Maintenant si cette hypothèse était confirmée, il resterait à savoir pourquoi les chauves-souris européennes ne sont pas (pour l’instant ?) concernées !

A suivre …

En Français

Chiroblog

En Anglais

Un article intéressant du dernier n° de la revue Science

le site du BCI sur le SNB

(1) – Wibbelt, G., A. Kurth, D. Hellmann, M. Weishaar, A. Barlow, M. Veith, J. Prüger, T. Görföl, L. Grosche, F. Bontadina, U. Zöphel, H.-P. Seidl, P.M. Cryan and D.S. Blehert. 2010. White-Nose Syndrome Fungus (Geomyces destructans) in Bats, Europe. Emerging Infectious Diseases Vol. 16, No. 8 : 1237-1242.

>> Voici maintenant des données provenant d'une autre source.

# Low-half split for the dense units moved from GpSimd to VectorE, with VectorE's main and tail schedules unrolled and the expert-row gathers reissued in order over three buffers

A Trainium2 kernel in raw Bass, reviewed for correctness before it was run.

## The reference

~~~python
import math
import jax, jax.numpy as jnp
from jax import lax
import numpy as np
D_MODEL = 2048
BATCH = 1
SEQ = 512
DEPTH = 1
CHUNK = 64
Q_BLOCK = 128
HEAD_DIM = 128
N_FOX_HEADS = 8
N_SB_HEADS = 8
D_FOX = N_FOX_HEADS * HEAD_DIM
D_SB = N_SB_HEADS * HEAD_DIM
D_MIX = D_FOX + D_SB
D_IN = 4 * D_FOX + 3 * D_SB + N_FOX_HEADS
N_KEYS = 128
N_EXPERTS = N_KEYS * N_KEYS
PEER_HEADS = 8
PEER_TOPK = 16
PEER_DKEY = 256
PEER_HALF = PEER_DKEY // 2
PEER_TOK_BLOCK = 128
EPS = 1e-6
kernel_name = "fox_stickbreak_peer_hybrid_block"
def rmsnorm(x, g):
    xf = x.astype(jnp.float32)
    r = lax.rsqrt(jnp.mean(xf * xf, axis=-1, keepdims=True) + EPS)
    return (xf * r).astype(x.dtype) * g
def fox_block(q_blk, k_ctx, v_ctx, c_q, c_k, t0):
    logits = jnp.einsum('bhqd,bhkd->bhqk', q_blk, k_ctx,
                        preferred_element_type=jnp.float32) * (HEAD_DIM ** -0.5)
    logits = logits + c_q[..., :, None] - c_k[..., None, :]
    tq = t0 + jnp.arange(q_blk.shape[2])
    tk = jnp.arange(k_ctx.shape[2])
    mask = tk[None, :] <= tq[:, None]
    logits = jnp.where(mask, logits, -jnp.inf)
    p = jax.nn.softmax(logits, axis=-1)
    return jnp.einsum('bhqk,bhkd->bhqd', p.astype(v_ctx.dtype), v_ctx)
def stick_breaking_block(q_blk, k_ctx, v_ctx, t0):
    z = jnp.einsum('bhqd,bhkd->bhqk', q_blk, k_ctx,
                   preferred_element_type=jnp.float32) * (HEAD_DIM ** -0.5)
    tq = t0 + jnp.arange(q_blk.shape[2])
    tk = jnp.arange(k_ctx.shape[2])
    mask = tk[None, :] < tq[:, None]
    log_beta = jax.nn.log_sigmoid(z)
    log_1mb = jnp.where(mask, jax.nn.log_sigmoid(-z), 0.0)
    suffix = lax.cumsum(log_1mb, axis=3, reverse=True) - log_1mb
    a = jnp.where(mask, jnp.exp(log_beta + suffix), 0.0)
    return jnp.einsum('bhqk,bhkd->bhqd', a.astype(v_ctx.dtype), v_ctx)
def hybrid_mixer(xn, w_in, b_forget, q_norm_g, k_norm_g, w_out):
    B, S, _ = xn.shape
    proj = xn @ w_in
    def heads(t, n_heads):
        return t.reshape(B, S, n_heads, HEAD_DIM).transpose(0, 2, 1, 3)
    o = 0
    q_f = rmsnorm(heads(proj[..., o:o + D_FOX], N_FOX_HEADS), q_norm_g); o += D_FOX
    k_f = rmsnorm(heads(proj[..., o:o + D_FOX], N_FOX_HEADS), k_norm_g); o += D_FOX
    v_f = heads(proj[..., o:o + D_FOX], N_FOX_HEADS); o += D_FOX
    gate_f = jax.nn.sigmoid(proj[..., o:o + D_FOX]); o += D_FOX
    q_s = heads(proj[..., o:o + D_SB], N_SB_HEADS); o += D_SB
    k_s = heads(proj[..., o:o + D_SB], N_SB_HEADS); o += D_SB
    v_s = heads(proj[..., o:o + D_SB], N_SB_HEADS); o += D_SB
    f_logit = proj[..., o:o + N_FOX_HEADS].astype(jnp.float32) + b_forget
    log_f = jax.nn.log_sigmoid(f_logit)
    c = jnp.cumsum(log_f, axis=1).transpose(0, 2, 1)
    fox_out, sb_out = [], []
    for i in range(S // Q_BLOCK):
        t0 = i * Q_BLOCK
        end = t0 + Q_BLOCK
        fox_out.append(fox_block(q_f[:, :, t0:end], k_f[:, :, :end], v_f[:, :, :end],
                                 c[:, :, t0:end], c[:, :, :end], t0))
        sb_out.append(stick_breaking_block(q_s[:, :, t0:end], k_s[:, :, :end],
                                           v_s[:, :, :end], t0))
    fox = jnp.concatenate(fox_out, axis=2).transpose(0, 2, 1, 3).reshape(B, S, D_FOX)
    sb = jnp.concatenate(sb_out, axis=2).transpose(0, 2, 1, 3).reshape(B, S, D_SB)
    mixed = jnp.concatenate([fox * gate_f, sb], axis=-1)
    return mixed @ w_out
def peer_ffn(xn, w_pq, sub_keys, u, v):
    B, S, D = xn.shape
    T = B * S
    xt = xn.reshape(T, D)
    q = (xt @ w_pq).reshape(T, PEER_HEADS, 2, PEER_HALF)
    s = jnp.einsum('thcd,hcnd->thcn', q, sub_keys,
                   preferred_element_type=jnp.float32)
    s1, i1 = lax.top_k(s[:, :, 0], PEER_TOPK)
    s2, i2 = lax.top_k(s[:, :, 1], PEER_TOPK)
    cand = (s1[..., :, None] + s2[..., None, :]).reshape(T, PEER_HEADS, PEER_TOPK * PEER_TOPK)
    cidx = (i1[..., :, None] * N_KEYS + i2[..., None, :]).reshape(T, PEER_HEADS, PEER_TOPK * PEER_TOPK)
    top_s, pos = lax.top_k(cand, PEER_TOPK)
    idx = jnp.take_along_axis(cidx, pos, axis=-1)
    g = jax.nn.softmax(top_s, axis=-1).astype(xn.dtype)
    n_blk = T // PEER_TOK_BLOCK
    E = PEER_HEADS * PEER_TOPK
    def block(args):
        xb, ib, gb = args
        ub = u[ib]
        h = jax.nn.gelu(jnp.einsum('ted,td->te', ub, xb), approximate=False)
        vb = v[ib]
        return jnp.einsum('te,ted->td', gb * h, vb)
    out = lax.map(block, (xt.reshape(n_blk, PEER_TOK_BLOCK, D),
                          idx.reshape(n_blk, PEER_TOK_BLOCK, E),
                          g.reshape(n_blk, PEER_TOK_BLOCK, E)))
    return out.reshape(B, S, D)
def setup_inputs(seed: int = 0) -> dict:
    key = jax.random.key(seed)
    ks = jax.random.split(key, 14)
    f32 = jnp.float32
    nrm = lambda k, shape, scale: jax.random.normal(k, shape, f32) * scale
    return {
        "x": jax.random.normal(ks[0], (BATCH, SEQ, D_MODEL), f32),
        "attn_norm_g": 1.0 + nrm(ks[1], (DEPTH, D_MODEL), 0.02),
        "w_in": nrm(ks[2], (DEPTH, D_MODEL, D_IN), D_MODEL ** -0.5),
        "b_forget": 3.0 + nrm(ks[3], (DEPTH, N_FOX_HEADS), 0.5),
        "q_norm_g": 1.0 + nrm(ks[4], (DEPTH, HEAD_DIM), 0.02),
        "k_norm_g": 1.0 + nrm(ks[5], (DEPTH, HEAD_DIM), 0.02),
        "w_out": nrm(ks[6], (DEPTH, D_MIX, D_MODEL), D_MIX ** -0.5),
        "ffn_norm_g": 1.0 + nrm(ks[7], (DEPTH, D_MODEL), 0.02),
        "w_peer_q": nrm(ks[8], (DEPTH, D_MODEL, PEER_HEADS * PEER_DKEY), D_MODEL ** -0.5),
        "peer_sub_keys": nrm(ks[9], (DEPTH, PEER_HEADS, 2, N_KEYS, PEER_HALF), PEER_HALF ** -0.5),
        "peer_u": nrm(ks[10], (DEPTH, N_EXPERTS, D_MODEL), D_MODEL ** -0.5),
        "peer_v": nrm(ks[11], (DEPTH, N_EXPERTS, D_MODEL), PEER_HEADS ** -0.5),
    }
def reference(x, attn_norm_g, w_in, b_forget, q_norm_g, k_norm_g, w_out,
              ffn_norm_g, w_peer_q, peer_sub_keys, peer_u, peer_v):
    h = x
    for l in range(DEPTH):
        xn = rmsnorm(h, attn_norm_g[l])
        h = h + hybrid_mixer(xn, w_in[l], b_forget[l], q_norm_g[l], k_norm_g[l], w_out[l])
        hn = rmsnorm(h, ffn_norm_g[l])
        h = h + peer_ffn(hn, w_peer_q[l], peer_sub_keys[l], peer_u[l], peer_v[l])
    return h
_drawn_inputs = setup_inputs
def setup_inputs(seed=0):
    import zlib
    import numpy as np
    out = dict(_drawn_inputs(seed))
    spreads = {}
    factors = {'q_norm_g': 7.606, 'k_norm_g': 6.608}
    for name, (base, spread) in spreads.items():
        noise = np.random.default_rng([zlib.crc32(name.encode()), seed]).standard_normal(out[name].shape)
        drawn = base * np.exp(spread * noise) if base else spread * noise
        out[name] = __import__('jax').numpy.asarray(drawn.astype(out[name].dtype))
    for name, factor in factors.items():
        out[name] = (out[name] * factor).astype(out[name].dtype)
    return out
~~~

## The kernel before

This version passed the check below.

(2) Martınkova, N., P. Backor, T. Bartonicka, P. Blazkova, J. Cerveny et al. 2010. Increasing Incidence of Geomyces destructans Fungus in Bats from the Czech Republic and Slovakia. PLoS ONE 5 (11): e13853. doi:10.1371/journal.pone.0013853

(3) Cryan PM, et al. 2010. Wing pathology of white-nose syndrome in bats suggests life-threatening disruption of physiology. BMC Biology 2010, 8:135.